L’introduzione dell’EU-US Privacy Shield
Nel mese di ottobre del 2015 la Corte di Giustizia dell’Unione Europea ha dichiarato l’invalidità del Safe Harbour (accordo che permetteva alle aziende americane di spostare i dati personali dei cittadini dell’Unione Europea negli Stati Uniti) a causa dei rischi per la protezione dei dati dei cittadini europei. L’accordo, risalente al 2000, è stato considerato poco sicuro per i cittadini europei: uno dei punti su cui la commissione ha posto l’accento è stato il fatto che per la legge USA le autorità statunitensi possono accedere ai dati liberamente. La Corte di Giustizia dell’Unione Europea ha così imposto alla Commissione europea di negoziare con gli Stati Uniti un Safe Harbour 2. Il 31 gennaio 2016 l’accordo è scaduto e nel mese di febbraio è stato sostituito dall’EU-US Privacy Shield.
CISPE: il cloud in Europa ha un suo codice di condotta
Con l’obiettivo di garantire ai cittadini e alle aziende paternità e controllo dei dati, rafforzando la sicurezza e la trasparenza contrattuale in Europa, nel settembre del 2016 è stato siglato un codice di condotta da un gruppo di provider operanti in oltre 15 Paesi diversi: Arsys, Art of Automation, Aruba, BIT, Daticum, Dominion, Fasthosts, FjordIT, Gigas, Hetzner Online, Home, Host Europe Group, IDS, Ikoula, LeaseWeb, Lomaco, Outscale, OVH, Seeweb, Solidhost, UpCloud, VTX, XXL Webhosting, 1&1 Internet.
Il CISPE (Cloud Infrastructure Services Providers) ha un suo preciso manifesto programmatico e precede di diversi mesi i dictat del nuovo Regolamento Generale sulla Protezione dei Dati (GDPR) europeo che entrerà a pieno regime solo nel maggio del 2018.
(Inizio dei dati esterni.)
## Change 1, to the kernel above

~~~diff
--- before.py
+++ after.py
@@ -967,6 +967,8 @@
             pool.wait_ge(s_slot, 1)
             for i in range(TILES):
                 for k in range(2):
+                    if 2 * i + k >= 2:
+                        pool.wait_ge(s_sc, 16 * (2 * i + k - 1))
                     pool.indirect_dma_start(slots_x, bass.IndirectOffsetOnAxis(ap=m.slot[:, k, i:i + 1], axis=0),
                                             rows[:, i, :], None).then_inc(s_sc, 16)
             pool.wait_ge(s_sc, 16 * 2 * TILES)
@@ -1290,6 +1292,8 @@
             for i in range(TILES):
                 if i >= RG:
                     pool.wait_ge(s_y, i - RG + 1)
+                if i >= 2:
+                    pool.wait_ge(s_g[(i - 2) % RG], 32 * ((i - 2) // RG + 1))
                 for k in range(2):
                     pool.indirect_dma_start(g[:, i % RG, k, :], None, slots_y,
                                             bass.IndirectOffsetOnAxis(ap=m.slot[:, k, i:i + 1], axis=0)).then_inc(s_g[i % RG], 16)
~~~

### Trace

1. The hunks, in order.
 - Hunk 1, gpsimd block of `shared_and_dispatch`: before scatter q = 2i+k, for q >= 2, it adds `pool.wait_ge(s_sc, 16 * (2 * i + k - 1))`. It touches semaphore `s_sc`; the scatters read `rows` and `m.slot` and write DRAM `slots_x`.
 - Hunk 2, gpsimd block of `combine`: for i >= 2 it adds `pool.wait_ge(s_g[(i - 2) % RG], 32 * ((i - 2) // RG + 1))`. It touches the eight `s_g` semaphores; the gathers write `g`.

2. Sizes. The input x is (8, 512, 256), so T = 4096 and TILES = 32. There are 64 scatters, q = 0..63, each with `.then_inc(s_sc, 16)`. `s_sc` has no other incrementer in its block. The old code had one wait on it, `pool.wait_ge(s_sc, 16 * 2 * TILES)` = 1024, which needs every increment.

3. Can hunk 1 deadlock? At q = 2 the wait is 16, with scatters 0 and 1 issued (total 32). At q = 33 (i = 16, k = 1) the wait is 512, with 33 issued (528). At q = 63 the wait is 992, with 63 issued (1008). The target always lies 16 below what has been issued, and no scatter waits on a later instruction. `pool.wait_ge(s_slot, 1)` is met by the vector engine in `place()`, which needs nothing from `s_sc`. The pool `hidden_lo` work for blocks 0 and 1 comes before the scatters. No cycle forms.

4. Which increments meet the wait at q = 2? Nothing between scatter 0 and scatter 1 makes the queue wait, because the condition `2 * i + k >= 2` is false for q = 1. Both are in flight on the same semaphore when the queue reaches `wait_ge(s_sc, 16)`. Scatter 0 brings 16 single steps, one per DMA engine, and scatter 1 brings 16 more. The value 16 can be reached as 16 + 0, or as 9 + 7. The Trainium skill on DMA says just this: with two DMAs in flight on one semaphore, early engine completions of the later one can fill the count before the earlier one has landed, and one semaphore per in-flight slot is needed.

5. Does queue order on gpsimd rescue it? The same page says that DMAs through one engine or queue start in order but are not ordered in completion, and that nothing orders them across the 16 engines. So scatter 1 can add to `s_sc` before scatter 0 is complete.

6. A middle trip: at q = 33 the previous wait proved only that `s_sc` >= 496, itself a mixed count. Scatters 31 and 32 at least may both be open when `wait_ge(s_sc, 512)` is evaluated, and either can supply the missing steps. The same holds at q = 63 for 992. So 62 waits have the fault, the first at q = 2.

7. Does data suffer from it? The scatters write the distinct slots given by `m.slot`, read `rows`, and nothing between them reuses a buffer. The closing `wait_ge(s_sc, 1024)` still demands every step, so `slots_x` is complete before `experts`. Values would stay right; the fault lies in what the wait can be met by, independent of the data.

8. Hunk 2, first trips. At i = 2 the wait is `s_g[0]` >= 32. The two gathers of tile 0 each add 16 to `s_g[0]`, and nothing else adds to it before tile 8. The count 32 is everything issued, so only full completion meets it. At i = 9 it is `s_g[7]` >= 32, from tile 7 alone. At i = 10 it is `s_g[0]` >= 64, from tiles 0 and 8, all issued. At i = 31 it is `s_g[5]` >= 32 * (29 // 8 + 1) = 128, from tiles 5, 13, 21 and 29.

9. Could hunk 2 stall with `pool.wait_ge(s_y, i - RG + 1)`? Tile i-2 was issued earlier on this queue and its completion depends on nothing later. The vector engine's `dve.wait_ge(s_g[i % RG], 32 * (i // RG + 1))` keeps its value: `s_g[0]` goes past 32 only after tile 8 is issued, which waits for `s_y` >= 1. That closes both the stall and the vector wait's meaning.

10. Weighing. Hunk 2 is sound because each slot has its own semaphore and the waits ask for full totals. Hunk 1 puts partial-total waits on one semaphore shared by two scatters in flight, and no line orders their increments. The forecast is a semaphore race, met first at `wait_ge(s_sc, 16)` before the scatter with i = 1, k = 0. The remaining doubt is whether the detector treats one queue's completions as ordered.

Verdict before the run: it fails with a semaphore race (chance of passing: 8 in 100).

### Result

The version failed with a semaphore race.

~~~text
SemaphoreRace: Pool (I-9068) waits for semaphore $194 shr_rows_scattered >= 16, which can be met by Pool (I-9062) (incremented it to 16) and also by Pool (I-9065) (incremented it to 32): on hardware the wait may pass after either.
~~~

Attraverso un insieme di regole tecniche relative alla sicurezza e alla protezione dei dati all’interno dei territori europei Il CISPE stabilisce come i provider di infrastrutture Cloud non tratteranno i dati a proprio beneficio. Nello specifico, non potranno effettuare operazioni di data mining o profilare i dati dei loro utenti per attività finalizzate al marketing e alla pubblicità, così come per scopi personali o per la rivendita a società di terze parti. I provider certificati dal codice di condotta del CISPE, inoltre, dovranno offrire ai loro clienti la capacità di processare e archiviare i dati esclusivamente nei territori Ue e dell’area economica europea, garantendo che il trattamento e il salvataggio dei dati si svolga all’interno dei confini dei Paesi membri della UE o della SEE.
Le conseguenze della Brexit
La scelta del Regno Unito di lasciare l’Unione Europea ha avuto un impatto immediato sui prezzi di alcuni servizi cloud, grazie alla propensione delle imprese cloud degli Stati Uniti di fatturare in dollari per l’utilizzo delle loro offerte. Secondo il Cloud Price Index Data di 451 Research nel post Brexit i clienti residenti in UK si troveranno a pagare di più per gli stessi servizi a causa delle oscillazioni valutarie. In linea con questi dati, Microsoft ha confermato un aumento dei prezzi: dal 1 ° gennaio i nuovi abbonati ai servizi cloud dovranno pagare il 22% in più.